### [Task details]
Give the count of lines in the records below that contain "four", with no other words.

(Extracted records)
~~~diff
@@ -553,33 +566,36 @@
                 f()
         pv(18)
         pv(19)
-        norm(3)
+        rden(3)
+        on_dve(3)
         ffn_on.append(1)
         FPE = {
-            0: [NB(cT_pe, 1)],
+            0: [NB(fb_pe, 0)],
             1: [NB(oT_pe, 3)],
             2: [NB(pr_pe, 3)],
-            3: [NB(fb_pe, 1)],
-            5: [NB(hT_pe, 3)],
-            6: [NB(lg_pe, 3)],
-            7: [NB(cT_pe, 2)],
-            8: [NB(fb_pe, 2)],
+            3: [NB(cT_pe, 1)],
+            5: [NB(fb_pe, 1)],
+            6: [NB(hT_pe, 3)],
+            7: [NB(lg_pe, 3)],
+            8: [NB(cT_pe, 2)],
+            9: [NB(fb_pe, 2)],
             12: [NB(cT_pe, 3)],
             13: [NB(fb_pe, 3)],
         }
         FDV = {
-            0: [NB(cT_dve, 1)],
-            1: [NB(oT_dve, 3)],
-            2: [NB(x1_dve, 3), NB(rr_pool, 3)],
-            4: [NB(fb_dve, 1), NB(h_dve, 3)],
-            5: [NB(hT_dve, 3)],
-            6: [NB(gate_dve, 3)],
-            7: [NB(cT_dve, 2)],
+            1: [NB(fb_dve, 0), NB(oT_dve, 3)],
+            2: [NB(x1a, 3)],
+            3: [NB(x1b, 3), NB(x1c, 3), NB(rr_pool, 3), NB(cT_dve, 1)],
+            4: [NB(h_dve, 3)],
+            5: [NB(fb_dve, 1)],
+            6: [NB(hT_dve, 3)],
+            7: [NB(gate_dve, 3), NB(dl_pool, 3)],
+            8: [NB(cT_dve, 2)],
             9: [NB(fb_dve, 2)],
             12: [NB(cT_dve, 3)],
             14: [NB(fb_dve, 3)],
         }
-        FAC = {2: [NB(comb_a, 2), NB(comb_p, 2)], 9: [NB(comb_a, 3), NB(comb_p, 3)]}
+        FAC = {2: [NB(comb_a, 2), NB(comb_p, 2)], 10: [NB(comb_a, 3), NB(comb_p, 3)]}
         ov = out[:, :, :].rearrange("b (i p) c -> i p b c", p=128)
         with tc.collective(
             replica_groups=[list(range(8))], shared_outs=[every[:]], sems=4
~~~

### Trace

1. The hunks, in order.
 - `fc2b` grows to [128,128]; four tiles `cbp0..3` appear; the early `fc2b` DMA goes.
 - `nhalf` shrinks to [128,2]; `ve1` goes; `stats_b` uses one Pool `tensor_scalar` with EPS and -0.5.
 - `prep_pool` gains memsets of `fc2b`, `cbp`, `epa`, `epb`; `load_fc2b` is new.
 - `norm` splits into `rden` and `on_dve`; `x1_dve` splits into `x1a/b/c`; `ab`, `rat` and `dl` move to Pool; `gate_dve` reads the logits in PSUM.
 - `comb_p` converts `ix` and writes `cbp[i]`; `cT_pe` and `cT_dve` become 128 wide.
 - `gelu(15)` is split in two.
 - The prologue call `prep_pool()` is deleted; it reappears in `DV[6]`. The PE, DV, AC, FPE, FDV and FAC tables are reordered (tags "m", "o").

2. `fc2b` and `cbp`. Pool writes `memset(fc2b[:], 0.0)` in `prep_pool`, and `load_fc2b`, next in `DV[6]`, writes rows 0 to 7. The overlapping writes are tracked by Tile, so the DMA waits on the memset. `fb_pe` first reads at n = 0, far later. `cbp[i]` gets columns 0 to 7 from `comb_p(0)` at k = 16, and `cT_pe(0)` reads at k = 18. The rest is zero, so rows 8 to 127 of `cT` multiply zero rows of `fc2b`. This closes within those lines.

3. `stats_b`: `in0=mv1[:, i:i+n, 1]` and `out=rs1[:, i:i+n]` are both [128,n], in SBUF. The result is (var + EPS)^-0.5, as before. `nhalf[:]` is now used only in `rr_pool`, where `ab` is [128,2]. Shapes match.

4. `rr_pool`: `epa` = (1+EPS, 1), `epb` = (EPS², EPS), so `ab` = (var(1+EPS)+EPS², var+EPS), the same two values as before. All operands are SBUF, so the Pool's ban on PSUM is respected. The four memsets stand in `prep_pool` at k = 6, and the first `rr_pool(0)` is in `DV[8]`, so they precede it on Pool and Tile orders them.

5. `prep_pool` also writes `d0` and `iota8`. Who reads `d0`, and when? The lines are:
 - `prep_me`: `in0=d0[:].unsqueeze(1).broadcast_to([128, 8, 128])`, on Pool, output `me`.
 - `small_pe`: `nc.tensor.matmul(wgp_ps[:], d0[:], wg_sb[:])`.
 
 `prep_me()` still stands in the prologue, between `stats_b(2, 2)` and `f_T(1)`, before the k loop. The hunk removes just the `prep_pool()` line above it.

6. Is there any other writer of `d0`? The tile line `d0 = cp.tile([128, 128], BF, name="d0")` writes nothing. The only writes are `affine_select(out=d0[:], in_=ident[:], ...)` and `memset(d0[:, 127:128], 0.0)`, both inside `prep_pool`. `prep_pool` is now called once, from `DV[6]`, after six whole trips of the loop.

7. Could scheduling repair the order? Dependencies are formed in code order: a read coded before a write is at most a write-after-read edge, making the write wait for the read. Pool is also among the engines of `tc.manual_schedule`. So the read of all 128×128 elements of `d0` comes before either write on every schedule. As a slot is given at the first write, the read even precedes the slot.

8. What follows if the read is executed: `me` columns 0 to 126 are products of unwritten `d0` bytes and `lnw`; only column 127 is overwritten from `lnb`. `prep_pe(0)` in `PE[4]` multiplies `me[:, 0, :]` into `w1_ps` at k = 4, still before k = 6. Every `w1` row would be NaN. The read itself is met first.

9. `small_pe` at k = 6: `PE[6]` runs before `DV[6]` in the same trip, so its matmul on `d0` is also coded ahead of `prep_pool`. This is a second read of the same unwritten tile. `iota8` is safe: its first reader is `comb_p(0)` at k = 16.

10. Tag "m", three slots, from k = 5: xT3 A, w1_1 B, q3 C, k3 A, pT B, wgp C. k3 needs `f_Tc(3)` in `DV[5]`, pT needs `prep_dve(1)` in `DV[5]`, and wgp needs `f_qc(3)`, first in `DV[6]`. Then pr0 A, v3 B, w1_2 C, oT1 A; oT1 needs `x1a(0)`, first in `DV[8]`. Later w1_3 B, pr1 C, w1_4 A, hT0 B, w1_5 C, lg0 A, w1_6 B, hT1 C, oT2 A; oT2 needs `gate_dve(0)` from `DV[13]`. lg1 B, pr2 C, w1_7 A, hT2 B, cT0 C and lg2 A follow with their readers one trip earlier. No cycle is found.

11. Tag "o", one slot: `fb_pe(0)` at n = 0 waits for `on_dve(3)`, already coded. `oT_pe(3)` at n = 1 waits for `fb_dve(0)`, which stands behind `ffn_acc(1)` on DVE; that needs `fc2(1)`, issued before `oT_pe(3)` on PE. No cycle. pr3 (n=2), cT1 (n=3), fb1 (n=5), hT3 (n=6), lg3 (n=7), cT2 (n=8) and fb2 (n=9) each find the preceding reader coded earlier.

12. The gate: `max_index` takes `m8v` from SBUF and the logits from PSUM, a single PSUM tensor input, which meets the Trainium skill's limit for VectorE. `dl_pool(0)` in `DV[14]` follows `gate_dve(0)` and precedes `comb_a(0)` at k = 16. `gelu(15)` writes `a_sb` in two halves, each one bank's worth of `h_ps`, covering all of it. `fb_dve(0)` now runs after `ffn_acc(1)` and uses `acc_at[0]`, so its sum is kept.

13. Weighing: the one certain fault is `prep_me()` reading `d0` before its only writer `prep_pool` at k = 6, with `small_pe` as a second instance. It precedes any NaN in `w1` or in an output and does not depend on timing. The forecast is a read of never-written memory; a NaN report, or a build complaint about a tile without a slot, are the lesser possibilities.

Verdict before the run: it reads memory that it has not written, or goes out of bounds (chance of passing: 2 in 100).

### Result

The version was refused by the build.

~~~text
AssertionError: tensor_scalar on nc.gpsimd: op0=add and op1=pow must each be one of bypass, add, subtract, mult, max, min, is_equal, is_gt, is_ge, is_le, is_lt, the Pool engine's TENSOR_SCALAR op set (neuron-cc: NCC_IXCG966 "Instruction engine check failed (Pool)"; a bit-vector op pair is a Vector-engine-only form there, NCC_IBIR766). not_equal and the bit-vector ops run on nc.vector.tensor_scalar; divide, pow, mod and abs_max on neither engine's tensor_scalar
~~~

### [Written solution]
2